先週末、今度の日曜日の演奏会をステージ・マネージャとしてお手伝いするガレリア・フィルハーモニーの練習にお邪魔しました。練習会場に入ると、クラリネットの席に、見慣れないような見たことのあるような大柄な紳士がにこにこと座ってらっしゃる。以前、ガレリア座の本公演でも、木管トレーナーとしてお世話になった、東フィルの首席クラリネット奏者、杉山伸先生でした。女房や娘ともども、「魔弾の射手」序曲の練習を通して聴く。ちょうど、第一クラリネットがお休みだったこともあり、杉山先生も一緒にアンサンブルに参加してくださっていました。

のっけの音から、クラリネットの音がものすごく「ビン」と立っていて、驚愕。女房に言わせれば、「音量が大きい、ということじゃなくて、すごく響くクリアな音なんだね」とのこと。オケの後方に座って見学していたのですけど、杉山先生が演奏されている後姿が、クラリネットパートだけじゃなくて、曲全体のフレーズ感を見事に表現されていることにも驚く。ただ座って吹いている、なんて感じじゃなくて、木管パート全体に、あるいはオーケストラ全体に、ものすごいオーラを出してらっしゃって、フレーズを引っ張ってらっしゃるのが分かるんですね。すごいなぁ、と思いながら拝見していました。

途中から、弦パートにも色々とアドバイスを飛ばされているのですけど、この一つ一つのアドバイスがすごく面白い。クラリネット奏者でらっしゃるんですが、弦のパートが鳴らす和音や、ピッチカートの音色にまで、細かい指示を飛ばされる。その一つ一つが、すごく面白いんです。

「そこの和音は、悪魔ザミエルの最も対極にある所で一つの解決をもたらす和音なんです。その和音をすごく大事に、美しく鳴らさなければ」

「そのピッチカートは、ザミエルの息絶える音。そんなに平穏に鳴らすのではなくて、断末魔の音にしないと」

「ここのクラリネットソロはかなりきついんです。いいオケだと、伴奏の弦の人たちが、ちょっとこの刻みのテンポを上げてサポートしてくれるんですよ。」

全体の音楽の作り出す世界やイメージをきちんと把握された上で、部分部分の持つ全体に対する意味付けをすごく明確にしてくれるアドバイス。部分部分がてんでバラバラに自分のパートを演奏していくのじゃなくて、全体の中での自分たちの役割をきちんと理解しているからこそ成立するアンサンブル。音楽のことはよく分からない私ですけど、すごく面白い時間を過ごさせていただきました。
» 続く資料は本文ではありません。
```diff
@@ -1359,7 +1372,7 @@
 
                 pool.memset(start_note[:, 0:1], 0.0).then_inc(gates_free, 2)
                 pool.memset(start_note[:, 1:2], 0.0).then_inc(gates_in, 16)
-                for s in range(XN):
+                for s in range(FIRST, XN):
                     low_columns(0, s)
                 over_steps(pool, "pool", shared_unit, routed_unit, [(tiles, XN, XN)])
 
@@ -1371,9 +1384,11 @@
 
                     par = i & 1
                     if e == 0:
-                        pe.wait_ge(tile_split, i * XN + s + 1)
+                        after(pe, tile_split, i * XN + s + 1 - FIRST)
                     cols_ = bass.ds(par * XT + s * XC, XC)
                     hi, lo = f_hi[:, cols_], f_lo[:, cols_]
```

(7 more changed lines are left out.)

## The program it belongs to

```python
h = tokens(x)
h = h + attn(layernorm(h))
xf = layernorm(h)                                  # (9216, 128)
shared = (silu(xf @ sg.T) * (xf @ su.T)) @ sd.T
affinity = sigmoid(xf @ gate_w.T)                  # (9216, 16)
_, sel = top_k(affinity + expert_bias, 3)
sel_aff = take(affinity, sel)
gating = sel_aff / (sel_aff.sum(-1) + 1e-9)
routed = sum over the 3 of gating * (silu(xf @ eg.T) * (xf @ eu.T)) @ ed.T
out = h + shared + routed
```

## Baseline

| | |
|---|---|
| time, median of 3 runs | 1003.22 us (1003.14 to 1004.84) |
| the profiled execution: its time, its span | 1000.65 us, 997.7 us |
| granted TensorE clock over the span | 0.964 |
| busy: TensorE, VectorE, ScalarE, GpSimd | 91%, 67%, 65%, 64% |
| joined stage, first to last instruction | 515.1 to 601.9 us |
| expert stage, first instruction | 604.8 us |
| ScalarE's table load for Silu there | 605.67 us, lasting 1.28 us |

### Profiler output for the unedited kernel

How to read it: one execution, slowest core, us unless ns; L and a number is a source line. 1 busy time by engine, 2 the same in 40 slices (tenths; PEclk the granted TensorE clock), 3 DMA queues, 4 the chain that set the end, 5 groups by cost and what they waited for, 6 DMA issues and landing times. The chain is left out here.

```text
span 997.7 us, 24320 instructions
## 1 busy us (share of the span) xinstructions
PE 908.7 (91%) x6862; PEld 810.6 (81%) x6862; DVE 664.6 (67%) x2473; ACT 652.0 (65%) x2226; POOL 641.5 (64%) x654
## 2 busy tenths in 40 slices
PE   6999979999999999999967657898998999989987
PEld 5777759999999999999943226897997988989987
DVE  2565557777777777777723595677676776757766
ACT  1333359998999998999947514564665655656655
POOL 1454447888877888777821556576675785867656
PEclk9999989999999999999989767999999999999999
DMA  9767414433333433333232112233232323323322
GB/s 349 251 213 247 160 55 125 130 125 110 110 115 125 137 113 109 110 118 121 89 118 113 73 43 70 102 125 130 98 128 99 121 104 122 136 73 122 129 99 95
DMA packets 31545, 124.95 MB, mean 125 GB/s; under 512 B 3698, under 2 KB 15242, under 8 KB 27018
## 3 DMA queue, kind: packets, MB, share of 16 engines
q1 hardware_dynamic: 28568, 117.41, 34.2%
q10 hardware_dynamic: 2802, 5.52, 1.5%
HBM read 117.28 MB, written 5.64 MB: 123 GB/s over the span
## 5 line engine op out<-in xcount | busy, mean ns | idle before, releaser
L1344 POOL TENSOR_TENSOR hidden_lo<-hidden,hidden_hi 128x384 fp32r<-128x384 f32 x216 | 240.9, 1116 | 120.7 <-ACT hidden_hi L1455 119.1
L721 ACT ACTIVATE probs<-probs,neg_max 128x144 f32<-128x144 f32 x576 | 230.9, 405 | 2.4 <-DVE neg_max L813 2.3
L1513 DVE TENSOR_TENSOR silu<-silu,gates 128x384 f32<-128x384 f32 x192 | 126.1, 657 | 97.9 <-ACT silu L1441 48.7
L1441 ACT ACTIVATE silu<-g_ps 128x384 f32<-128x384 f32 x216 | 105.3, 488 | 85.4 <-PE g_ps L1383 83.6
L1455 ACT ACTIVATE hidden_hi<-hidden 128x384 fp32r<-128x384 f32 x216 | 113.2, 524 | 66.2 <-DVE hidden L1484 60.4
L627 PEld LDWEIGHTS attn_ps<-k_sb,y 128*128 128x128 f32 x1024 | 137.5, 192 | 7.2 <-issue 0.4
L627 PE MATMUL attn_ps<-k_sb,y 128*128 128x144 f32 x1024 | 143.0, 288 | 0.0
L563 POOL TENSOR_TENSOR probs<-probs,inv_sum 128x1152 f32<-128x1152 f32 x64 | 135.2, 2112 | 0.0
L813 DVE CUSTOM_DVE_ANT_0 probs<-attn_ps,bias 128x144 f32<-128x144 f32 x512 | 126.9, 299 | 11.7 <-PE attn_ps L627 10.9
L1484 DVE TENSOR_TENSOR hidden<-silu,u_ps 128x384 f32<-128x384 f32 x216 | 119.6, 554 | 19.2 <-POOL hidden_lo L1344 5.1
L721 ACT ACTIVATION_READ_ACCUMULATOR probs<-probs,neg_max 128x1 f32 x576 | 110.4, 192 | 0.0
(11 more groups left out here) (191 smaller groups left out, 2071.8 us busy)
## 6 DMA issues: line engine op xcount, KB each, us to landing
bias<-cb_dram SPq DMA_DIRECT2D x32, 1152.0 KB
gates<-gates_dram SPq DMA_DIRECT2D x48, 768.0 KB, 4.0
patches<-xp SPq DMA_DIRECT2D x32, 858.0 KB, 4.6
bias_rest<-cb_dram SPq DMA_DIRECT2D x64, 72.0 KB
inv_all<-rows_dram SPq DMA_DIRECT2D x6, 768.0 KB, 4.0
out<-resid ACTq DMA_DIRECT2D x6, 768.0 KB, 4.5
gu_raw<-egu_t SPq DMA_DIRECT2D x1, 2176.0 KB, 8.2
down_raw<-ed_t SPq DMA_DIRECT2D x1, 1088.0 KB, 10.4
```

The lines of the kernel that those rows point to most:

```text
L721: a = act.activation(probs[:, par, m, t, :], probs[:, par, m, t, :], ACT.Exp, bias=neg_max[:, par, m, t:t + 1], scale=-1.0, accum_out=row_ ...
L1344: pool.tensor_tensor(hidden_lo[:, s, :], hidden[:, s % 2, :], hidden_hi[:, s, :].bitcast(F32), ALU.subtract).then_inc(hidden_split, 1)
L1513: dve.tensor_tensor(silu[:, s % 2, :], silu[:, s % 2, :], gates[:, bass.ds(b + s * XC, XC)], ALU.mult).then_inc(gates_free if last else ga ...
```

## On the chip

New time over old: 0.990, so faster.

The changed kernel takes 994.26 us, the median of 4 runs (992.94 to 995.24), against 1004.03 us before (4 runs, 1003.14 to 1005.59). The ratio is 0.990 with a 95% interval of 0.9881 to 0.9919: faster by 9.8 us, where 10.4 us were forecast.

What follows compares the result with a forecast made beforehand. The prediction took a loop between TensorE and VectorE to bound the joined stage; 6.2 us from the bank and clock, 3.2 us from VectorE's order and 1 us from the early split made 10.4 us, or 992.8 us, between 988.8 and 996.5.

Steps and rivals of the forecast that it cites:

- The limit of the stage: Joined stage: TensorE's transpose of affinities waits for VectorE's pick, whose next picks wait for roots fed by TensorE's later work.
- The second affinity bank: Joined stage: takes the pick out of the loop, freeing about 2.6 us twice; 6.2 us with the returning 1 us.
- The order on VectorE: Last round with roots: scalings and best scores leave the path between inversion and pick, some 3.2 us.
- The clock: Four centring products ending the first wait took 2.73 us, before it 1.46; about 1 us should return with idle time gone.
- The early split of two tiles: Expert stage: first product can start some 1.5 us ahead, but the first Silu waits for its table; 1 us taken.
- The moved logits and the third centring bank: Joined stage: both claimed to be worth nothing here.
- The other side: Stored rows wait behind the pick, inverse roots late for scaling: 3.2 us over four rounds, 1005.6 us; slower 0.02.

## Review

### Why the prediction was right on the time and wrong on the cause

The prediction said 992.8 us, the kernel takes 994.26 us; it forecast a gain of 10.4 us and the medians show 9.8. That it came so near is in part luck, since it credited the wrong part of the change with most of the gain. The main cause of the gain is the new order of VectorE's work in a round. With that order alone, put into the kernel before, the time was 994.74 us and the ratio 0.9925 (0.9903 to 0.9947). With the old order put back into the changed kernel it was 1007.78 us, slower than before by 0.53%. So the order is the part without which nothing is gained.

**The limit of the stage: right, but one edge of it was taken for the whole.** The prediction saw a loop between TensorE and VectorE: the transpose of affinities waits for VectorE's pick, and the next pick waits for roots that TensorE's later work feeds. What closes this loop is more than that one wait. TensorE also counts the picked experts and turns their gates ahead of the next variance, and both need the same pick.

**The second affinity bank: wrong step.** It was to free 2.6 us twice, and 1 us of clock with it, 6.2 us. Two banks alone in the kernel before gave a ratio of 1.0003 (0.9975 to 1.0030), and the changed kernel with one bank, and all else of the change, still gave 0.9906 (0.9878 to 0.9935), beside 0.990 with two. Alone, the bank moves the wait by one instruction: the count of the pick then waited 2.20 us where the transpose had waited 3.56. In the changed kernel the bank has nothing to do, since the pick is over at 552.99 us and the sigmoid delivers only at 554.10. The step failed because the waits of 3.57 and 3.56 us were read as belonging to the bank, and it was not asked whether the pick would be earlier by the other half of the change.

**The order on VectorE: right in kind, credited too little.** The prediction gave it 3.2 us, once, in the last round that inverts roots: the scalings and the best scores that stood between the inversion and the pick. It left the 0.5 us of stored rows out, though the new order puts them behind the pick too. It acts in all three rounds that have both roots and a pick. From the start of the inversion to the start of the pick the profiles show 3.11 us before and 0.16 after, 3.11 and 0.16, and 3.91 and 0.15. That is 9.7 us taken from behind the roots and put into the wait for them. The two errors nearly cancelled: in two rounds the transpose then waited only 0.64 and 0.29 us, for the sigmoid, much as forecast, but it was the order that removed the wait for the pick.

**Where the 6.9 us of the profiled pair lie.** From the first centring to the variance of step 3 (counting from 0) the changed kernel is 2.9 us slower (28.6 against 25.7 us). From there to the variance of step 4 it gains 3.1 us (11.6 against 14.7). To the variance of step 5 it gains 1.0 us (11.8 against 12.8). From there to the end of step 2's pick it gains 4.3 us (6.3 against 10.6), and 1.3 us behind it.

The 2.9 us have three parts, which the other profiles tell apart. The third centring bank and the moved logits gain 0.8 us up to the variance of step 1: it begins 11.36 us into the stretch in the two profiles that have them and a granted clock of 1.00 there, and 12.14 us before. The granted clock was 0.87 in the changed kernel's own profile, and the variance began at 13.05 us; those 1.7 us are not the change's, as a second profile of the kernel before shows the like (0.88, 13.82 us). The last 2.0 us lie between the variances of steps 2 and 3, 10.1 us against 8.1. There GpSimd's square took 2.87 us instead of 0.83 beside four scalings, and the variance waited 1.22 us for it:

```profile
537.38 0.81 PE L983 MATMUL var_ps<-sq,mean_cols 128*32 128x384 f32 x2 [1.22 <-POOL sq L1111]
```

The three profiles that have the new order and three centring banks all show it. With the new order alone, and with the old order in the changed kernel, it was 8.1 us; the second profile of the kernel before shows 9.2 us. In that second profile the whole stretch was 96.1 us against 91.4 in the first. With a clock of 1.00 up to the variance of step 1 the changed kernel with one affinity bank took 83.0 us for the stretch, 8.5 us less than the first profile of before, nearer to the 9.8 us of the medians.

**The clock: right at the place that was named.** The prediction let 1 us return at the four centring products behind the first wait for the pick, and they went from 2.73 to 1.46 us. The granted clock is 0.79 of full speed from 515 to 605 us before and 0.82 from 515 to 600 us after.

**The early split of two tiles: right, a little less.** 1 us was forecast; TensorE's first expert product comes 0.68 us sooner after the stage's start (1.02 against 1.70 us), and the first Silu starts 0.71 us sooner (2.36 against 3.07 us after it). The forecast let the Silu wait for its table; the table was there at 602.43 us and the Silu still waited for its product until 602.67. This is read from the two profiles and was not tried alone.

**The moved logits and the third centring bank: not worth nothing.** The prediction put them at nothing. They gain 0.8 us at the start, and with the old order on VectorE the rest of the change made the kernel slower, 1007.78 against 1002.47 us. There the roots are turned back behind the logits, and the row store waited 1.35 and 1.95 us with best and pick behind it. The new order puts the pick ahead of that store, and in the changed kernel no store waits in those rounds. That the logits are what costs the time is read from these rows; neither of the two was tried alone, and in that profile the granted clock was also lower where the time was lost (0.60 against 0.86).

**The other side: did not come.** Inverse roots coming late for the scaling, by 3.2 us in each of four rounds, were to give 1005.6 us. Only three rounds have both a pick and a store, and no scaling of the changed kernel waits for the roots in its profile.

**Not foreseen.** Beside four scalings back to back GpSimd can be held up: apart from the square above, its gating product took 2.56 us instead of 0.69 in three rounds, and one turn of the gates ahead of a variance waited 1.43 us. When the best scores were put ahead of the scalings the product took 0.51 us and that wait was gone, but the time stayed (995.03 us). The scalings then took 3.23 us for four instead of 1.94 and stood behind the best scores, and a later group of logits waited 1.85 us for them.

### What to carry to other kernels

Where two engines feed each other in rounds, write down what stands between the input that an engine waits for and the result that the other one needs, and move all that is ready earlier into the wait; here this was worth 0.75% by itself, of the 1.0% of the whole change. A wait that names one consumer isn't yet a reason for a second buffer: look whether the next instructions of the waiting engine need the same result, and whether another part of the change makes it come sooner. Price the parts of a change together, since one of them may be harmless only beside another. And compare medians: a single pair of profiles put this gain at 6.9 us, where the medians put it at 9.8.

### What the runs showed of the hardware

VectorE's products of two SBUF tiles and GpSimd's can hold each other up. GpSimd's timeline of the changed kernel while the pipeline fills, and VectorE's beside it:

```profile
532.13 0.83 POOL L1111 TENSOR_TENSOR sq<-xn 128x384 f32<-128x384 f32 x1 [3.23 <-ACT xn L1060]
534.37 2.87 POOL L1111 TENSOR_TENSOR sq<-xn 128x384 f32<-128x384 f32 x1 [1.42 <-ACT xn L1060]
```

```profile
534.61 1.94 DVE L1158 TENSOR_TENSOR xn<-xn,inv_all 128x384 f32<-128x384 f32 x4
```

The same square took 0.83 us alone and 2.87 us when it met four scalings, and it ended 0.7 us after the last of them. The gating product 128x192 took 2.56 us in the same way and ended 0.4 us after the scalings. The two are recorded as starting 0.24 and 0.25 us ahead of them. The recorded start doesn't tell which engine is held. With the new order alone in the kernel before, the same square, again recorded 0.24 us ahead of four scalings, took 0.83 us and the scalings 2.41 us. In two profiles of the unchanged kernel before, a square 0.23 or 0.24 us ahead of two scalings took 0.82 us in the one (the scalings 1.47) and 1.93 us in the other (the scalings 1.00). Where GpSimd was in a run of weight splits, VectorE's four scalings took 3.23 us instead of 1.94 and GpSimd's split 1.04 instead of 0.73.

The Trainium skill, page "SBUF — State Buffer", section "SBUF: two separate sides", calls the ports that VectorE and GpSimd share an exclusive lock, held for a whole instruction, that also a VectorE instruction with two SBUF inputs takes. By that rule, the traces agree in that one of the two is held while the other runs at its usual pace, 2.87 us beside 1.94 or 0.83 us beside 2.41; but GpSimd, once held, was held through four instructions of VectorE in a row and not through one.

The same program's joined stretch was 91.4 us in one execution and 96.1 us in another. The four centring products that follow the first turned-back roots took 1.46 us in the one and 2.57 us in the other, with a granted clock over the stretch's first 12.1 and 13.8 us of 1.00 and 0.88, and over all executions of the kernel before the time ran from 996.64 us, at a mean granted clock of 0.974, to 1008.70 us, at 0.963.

女房に言わせれば、「舞台に立つソロ歌手だって、同じくらいに全体と部分を見渡しながら、オケを引っ張る歌を歌わないとダメなんだぞ」とのこと。そんな余裕も意識もなく、ただ歌い飛ばしてました。すみません。時間に余裕がなくって、途中で失礼してしまったのだけど、杉山先生と少しお話することができました。「オペラ舞台をやりながら、オケの演奏会もやるってのは、すごくいいと思いますね。ウィーン・フィルみたいですよね。いいなぁ」とおっしゃる笑顔が本当に穏やかで、プロの音楽家、という言葉で印象されるような近づきがたい感じの全然ない、とても優しい先生です。

前にも書いたことがありますけど、一流の音楽家っていうのは、本当に、打算とか計算なしに、純粋に「音楽が好きだぁ」というオーラを出してらっしゃる。そして、表現ということに対して謙虚だし、我々アマチュアの表現に対しても、妙に高いところから見下ろすような感じがなくって、すごく誠実です。アマチュアの心を持ったプロの演奏家…ということなんでしょうか。杉山先生のご指導やご期待に応えられるように、裏方の私としては、舞台に立つ皆さんが気持ちよく演奏できるように、精一杯サポートしようと思います。9月10日(日)は、みなさん、セシオン杉並へGo!